After a quiet start to the week, stats released through the Asian session this morning included April industrial production, fixed asset investment and retail sales figures out of China, together with Japan's tertiary industry activity index, while the RBA also released its meeting minutes from the May meeting.

For the Aussie Dollar, the RBA meeting minutes provided few surprises following the start of the month's rate statement, with members of the board agreeing that there was no reason for a near-term shift in monetary policy, while noting that the next move would likely be up rather than down, as had been stated within the rate statement.

Both wage growth and inflation have come in on the softer side through the first quarter, pinning back any expectations of a move until next year, with focus now shifting to tomorrow's 1 st quarter wage growth figures and April employment numbers due out on Thursday.

The Aussie Dollar slipped from $0.75323 to $0.75239 upon release of the minutes before recovering to $0.75315 ahead of China's April stats.

Out of China, the numbers were mixed, with industrial production rising by 7%, coming in ahead of a forecasted 6.3%, following March's 6% rise. Fixed asset investment and retail sales figures were on the softer side however, fixed asset investment rising by 7%, down from March's 7.5%, with retail sales rising by 9.4%, down from March's 10.1% rise, both sets of numbers falling short of forecasts.

The Aussie Dollar moved from $0.75323 to $0.75294 upon release of the figures, before recovering to $0.7529 at the time of writing, up 0.04% for the session.

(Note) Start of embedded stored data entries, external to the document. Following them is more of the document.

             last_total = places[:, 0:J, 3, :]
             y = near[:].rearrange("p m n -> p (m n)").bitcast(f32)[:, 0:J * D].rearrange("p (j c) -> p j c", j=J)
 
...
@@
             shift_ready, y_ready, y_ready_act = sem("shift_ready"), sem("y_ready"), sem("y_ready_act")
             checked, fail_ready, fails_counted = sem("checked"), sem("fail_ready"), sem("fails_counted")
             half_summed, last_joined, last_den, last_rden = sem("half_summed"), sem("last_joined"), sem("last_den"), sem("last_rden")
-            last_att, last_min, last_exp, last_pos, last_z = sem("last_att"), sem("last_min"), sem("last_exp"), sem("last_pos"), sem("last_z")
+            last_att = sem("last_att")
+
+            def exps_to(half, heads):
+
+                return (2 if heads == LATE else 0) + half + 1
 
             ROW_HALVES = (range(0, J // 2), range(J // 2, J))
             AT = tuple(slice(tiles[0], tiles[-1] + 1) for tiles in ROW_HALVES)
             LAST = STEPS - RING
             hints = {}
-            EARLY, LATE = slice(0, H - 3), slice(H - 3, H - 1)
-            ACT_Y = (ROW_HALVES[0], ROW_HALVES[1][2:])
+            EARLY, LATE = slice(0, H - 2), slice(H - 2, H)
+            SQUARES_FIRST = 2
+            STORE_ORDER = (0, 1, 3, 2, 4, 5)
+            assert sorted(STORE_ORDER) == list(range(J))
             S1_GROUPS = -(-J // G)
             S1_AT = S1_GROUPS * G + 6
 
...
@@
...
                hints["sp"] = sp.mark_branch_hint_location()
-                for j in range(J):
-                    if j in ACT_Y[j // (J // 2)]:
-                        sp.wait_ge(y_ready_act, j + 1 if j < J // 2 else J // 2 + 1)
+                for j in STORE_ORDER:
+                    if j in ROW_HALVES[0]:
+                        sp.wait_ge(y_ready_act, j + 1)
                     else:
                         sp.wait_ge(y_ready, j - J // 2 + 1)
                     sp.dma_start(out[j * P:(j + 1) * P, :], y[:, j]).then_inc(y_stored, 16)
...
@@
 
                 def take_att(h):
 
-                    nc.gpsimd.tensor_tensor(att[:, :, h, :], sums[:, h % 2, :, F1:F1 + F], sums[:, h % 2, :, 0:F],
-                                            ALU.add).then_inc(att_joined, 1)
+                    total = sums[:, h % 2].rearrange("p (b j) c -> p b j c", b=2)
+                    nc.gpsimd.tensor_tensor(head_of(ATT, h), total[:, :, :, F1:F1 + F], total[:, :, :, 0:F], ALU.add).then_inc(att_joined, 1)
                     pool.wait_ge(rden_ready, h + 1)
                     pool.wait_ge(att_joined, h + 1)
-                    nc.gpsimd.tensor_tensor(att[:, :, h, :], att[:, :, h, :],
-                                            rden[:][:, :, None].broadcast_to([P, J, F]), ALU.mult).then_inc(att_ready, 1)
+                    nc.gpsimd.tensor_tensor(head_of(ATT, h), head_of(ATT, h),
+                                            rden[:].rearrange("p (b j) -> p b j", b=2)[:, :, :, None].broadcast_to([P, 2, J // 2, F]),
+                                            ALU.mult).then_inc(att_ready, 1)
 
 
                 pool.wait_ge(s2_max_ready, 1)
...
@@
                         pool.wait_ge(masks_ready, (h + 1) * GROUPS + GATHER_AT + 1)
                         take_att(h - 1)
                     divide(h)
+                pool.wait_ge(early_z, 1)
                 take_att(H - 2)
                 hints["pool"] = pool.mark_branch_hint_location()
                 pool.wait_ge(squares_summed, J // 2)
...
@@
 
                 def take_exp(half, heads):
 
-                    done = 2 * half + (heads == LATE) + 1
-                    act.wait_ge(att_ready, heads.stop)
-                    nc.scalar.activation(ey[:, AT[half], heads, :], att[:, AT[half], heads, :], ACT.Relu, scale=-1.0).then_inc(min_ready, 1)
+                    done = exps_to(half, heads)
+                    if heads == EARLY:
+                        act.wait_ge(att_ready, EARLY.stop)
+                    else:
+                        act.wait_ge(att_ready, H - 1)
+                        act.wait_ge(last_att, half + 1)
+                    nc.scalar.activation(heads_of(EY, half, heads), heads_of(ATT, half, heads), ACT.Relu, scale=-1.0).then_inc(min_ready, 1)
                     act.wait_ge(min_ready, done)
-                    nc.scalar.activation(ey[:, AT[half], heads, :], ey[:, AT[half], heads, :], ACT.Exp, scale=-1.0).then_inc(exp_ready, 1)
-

For the Japanese Yen, the Tertiary Industry Activity Index disappointed, falling by 0.3% in March to reverse February's upwardly revised 0.1% rise, while also falling more than a forecasted 0.2%.

Industries that contributed to the decline included finance and insurance (-3.2%); information and communications (-1.3%); and electricity, gas, heat supply and water (-4.7%), while business-related services (+2.7%) and wholesale trade (+0.8%) offset some of the downside, other industries seeing minor changes in the month.

The Japanese Yen moved from ¥109.837 to ¥109.871 against the Dollar, upon release of the figures, before recovering to ¥109.74 at the time of writing, down 0.07% for the day.

While the Aussie Dollar was in positive territory at the time of writing, the Kiwi Dollar continued to be pegged back to sub-$0.70 levels, down 0.20% to $0.6899, with no material stats out of New Zealand ahead of 1 st quarter wholesale inflation figures on Thursday to reverse the negative sentiment from last week's RBNZ policy decision and outlook.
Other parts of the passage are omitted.